Andrew Bellmore of Litchfield gets acquainted Tuesday with a 3-year-old cat he was looking to adopt at the Greater Androscoggin Humane Society in Lewiston. Bellmore did adopt the cat for his 3-year-old daughter, Carly. Taco and Louie were the top name contenders, according to Bellmore. Daryn Slover/Sun Journal Buy this Photo

LEWISTON — Adoptions by appointment only. All volunteers sent home. Puppy caravans canceled.

Animal care technicians Noah Kiel, left, and Ashley Greene sanitize a cat cage Tuesday at the Greater Androscoggin Humane Society in Lewiston. Kili the cat had just been adopted before the employees cleaned his former cage. Daryn Slover/Sun Journal Buy this Photo

The Greater Androscoggin Humane Society, one of the largest animal shelters in Maine, is open. But it is not business as usual.

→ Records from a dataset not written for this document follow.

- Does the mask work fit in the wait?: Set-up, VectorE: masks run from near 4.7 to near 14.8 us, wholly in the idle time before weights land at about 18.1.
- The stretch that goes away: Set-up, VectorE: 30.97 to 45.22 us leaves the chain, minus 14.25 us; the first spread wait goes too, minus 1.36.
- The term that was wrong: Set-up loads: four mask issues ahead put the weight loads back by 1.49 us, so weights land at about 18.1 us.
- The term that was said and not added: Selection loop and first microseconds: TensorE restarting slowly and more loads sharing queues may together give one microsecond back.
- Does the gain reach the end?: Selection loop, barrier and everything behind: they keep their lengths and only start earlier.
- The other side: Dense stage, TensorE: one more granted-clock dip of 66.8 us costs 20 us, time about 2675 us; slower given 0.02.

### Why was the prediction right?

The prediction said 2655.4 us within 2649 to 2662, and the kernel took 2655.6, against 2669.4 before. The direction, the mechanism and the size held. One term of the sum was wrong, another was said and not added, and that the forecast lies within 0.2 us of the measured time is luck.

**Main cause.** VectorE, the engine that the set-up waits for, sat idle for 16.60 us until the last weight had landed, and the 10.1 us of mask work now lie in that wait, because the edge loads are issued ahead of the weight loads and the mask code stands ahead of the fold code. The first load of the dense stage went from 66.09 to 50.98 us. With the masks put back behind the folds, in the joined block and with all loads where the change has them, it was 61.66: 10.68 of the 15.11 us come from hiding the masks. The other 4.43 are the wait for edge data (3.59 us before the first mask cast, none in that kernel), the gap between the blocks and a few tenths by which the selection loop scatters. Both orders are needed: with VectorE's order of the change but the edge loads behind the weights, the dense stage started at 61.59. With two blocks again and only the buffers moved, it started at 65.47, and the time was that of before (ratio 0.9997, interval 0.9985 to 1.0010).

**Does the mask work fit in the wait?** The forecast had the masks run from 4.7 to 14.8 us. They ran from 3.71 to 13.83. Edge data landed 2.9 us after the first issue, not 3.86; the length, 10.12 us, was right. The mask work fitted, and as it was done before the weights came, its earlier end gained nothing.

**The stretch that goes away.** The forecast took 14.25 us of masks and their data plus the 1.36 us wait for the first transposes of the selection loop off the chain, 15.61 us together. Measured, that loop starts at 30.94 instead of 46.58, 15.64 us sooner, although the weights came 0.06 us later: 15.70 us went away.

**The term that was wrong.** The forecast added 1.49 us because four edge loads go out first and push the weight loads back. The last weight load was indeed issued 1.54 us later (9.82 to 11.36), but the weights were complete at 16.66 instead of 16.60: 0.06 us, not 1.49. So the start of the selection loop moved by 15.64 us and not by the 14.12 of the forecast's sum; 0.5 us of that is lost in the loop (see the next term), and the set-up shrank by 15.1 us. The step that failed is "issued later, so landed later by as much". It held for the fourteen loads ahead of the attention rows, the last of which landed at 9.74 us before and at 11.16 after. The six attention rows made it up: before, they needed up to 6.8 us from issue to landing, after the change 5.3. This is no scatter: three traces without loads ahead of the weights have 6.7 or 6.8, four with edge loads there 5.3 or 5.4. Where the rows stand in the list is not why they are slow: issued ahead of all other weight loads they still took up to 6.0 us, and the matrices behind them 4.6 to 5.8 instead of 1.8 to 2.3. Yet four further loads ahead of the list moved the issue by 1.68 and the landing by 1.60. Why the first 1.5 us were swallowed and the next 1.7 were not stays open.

“I’ve told the staff, ‘Hey, it’s not going to be perfect,'” said Executive Director Katie Lisnik of the shelter’s upcoming Kitten Shower, a donation drive that will now largely be a Facebook Live event. “It’s far from perfect these days, but we try it. It really is amazing how supportive the community still has been, especially with adoptions and reaching out to foster. It’s really inspiring that people are so generous.”

Considered essential businesses by the state, the Greater Androscoggin Humane Society and other Maine animal shelters have been allowed to continue operations during the coronavirus pandemic, However, they have generally limited what they do.

The Lewiston shelter has asked its dozens of volunteers — who provide 1,200 hours worth of help each month — to stay home. It has divided 16 essential employees into two teams, with strict no-contact rules, in an effort to increase the chances someone will still be able to care for the cats and dogs if one team is quarantined.

The shelter is handling all adoption applications online or by telephone, and allowing families into the building only by appointment — and even then just to meet the animal they are interested in adopting.

This time of year, the Lewiston shelter would normally have 10 adult dogs and 50 cats. It now has just five dogs and fewer than 20 cats. The shelter is trying to take in surrendered pets only in urgent cases because officials believe their dog runs and cat enclosures will soon be needed.

“We are anticipating that we’ll start seeing some animals coming in from (COVID-19)-impacted homes, perhaps people that have to go to the hospital and can’t care for their animals. Hopefully no one that may pass away,” Lisnik said. “We haven’t seen that yet, knock on wood. But we’re trying to maintain as much space to address that as possible.”

The shelter is encouraging pet owners to create a pet care emergency plan, and a backup plan, for their animals in case the owners become sick and require hospitalization.

Normally, the shelter would also house 25 puppies brought up from the South, a program that saves the lives of animals in high-kill shelters and makes money for the nonprofit Humane Society. It currently has none. The state will not allow those “imported” animals to be adopted now, and few foster families are willing to commit to caring for them indefinitely.

That has hurt the shelter’s finances. So has the need to drop community events, including fundraisers, in a time of social distancing.

The shelter has also had to cancel dog training classes, “yappy hours” and at least one popular puppy yoga session. More cancellations are likely.

In an effort to raise some money, the Humane Society has turned its April 26 Dash for Dogs 5K into a weeklong virtual event in which participants post creative videos of them exercising.

Andrew Bellmore of Litchfield smiles at the 3-year-old cat he adopted Tuesday at the Greater Androscoggin Humane Society in Lewiston. Bellmore adopted the cat for his 3-year-old daughter, Carly. Taco and Louie were the top name contenders, according to Bellmore. Daryn Slover/Sun Journal Buy this Photo

Its May 16 Kitten Shower will take to Facebook with livestreaming from some kitten foster homes and a drop-off point outside the shelter for donations.

“It’ll be very different,” Lisnik said, “but we’re trying to find ways for people to help.”

The shelter is also trying to find ways to keep helping. While the shelter is largely closed to the public, it has kept up its free pet food pantry, moving the program outside and tweaking the process so there are few interactions between people.

It is open every Tuesday, from 9 a.m. to 11 a.m., although the shelter might add days. As the economic fallout from the COVID-19 pandemic continues, the shelter expects its pet food pantry will only be in greater demand.

And then there is summer, one of the busiest times for the Greater Androscoggin Humane Society, with puppy and kitten yoga, adoption events, free clinics and community outreach events. Those remain uncertain.

“Some of them you’ve still got to talk with people, you have to be in the same room with people to make this happen,” Lisnik said. “So right now, this week, we’re really touching base on how to do our community outreach clinics? How do we get free vaccines to the people that need it? How do we get back to services once this comes to a close? That’s our next challenge.”